Friday, April 27, 2012

Job opportunties for PhDs?

If you read any academic/career blogs for the PhD audience, you are probably aware of the debate about the over-production of PhDs.  Are there too many?  What jobs are they supposed to get?  For some fields (chemistry especially), there is an painful mismatch between training and industry needs.  Chemjobber started some nice dialogue about the opportunity costs of grad school in response to a Chronicle Article by Jon Bardin, a chemistry grad student and science writer who talked with excitement about the many directions a person can take graduate training.  I agree, there are many places you can take a PhD, teaching high school for example, but many of those positions don't require the PhD which can make a burnt out graduate feel like the years of toil were for naught.  DocFreeride responded very candidly about the risks of going to graduate school (it's not a guarantee for a job).  These are all great articles, and I would encourage you to look at the comments section of each.

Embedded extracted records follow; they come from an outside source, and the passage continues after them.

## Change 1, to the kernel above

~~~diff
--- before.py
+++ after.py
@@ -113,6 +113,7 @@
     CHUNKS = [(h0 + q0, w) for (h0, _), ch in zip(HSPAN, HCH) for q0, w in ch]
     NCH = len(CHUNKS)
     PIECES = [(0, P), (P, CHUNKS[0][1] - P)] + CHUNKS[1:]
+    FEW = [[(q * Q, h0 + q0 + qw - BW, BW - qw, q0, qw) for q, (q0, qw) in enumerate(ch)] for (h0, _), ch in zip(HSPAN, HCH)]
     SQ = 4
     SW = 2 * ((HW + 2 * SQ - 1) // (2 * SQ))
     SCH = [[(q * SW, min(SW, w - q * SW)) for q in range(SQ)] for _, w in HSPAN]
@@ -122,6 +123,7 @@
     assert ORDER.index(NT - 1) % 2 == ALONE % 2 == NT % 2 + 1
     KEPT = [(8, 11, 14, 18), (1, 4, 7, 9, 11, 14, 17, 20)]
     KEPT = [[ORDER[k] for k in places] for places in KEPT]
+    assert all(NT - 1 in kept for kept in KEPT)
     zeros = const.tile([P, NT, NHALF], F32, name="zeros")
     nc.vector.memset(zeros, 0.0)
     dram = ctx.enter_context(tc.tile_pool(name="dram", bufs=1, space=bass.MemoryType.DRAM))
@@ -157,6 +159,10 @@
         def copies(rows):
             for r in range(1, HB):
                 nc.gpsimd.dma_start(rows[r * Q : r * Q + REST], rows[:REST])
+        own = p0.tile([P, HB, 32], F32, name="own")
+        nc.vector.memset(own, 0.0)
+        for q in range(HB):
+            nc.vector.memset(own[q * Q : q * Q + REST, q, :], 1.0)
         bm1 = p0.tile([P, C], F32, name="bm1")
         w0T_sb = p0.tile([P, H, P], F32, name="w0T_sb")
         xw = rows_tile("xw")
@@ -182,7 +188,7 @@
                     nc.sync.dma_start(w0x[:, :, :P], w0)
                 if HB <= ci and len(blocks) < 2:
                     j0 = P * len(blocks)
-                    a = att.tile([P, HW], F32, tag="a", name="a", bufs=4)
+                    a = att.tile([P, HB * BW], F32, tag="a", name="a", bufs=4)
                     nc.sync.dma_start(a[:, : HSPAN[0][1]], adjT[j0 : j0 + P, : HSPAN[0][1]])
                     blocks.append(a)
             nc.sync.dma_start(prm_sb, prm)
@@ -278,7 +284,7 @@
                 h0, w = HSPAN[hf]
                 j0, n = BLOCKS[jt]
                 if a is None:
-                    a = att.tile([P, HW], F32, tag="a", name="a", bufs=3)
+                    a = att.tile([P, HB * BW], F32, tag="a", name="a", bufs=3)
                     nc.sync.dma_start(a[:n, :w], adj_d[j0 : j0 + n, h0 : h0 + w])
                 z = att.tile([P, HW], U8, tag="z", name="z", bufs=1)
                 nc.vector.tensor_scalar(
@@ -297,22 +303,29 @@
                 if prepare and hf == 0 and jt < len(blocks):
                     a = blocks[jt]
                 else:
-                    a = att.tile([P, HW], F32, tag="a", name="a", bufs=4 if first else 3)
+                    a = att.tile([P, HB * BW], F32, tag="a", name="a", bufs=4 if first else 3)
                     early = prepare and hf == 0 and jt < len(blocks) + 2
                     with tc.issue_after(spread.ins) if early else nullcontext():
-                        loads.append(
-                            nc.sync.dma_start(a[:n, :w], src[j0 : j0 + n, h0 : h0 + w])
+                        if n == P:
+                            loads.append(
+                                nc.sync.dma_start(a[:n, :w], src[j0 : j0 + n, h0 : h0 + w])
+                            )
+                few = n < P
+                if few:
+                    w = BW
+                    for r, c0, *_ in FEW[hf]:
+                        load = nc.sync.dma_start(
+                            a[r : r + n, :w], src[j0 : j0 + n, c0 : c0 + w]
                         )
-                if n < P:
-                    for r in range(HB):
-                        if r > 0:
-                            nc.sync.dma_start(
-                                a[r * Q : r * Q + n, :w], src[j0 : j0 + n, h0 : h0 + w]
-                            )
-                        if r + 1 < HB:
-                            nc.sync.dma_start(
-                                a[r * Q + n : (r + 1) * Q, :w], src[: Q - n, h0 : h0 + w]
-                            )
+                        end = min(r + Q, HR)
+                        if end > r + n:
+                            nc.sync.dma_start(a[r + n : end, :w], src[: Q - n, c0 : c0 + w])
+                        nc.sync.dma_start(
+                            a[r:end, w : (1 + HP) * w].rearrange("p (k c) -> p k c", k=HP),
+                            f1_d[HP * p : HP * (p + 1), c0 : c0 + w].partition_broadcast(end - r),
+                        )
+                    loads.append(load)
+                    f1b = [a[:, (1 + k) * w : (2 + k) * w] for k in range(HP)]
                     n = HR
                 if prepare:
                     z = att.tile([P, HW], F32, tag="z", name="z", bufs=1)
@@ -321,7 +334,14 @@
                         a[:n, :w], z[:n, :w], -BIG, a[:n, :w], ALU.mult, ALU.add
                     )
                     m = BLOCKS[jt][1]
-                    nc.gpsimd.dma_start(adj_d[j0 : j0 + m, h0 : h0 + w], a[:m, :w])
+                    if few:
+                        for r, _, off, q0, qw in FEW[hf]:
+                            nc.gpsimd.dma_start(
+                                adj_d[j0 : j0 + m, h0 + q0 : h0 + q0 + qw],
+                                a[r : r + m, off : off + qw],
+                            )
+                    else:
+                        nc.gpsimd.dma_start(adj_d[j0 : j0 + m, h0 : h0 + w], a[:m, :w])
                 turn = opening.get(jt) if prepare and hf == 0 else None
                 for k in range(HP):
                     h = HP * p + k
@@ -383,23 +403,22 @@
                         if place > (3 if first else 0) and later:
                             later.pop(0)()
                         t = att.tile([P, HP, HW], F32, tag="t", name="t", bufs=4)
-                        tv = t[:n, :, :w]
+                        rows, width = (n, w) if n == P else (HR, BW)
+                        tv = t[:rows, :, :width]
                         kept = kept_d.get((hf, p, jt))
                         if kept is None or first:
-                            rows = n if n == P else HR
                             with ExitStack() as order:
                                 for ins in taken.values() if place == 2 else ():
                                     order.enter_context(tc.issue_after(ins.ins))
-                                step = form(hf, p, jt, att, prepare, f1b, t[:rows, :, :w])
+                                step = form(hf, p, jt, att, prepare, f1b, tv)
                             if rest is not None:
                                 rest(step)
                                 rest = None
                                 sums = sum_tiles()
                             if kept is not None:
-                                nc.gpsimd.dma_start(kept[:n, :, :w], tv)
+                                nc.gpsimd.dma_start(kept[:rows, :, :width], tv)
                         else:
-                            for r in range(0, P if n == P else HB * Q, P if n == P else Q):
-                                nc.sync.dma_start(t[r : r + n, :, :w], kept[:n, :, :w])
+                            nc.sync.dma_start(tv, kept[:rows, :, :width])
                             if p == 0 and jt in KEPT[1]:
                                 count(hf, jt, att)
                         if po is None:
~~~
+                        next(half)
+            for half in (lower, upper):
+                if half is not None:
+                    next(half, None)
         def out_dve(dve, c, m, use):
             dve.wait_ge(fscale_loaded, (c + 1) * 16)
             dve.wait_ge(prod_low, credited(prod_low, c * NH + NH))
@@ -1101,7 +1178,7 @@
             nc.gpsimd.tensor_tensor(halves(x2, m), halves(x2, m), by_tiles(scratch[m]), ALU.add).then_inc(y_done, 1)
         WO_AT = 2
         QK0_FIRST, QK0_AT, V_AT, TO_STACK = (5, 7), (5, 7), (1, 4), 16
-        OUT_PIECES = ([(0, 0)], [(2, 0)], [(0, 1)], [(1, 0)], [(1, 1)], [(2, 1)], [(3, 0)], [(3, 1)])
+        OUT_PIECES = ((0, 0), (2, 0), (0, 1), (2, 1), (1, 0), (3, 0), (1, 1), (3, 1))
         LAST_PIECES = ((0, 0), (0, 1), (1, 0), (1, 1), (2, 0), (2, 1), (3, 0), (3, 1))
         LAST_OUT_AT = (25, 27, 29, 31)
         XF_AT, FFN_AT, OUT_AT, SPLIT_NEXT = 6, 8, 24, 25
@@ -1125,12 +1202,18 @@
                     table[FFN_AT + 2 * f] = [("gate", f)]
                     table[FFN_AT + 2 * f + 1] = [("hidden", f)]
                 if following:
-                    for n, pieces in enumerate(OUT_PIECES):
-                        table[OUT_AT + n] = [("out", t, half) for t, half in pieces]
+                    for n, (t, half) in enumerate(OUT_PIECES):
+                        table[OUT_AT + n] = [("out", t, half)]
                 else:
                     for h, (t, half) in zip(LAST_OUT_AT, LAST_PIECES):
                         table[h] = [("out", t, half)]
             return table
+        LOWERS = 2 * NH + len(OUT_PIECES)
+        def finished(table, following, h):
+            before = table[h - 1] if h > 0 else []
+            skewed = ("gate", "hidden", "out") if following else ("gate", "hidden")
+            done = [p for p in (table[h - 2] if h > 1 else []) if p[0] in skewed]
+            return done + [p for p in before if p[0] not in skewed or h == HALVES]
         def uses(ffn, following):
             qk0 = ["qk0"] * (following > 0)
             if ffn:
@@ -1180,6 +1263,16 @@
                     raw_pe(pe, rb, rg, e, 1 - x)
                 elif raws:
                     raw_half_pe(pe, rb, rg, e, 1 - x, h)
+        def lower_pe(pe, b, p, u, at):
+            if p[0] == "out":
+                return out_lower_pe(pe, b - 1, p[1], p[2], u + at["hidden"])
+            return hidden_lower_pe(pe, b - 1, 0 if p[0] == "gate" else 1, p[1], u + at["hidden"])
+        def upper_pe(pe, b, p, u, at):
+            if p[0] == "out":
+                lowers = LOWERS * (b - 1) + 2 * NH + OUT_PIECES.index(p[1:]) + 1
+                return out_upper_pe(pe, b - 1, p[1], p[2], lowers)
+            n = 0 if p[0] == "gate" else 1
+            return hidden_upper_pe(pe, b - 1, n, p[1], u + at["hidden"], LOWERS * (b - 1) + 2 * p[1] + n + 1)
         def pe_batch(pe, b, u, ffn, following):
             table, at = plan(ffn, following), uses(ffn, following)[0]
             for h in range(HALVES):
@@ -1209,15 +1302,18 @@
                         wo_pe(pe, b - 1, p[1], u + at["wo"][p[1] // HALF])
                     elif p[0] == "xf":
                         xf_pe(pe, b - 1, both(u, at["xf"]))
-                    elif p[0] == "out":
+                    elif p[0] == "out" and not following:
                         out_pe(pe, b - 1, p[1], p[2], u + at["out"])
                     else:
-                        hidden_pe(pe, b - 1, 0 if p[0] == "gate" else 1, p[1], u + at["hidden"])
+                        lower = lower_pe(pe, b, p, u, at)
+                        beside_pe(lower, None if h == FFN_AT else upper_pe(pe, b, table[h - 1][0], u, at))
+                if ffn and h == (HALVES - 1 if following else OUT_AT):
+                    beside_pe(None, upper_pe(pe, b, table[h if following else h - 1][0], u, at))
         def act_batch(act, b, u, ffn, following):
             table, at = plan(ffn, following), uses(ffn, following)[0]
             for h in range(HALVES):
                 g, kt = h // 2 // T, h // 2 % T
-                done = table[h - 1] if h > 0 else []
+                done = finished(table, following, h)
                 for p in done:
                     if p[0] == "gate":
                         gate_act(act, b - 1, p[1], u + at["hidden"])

Some may point to the low unemployment rate for those with PhDs as evidence that there is not a mismatch.  First, remind yourself that this number only accounts for those who have had a job that pays into unemployment- grad students and post-docs in between positions don't count.  I would like to respond to this, as a technically 'employed' PhD.  Someone asked me recently on a particularly optimistic day if getting my PhD was worth it.  And I responded that I'll always be able to find work (editing papers for China or taking contracts, for example), but as someone who has invested so much time in my professional development, I have ambitions to find a fulfilling career.  And that has proven to be much harder than I might have thought.

I was meeting recently with a couple of other out of work scientists (casualties of the boom-bust Seattle Biotech market).  One of them walked me through his current career plan: 
Plan A- Dream job as a scientist.
Plan B- Full time work using transferable and technical skills.
Plan C- Contract work using any transferable skills.
Plan D- any type of work.  His unemployment is running out, so Plan D is a major focus.

I was starting to complain that I had just achieved Plan D- I can pay my bills, but now I spend all my time running around like a crazy person between 3 jobs and networking events and try to spend a few minutes sending out applications.  This is not the dream- I never aspired to be a full-time job hunter.... but both of these scientists (politely) told me to stuff it.  They knew too many scientists who had lost their homes, spouses and lives as a result of not being able to find a job of any sort.  Am I really career savvy for taking a part-time job?  Is the most important skill that I learned as a graduate student the ability to work diligently on seemingly pointless tasks?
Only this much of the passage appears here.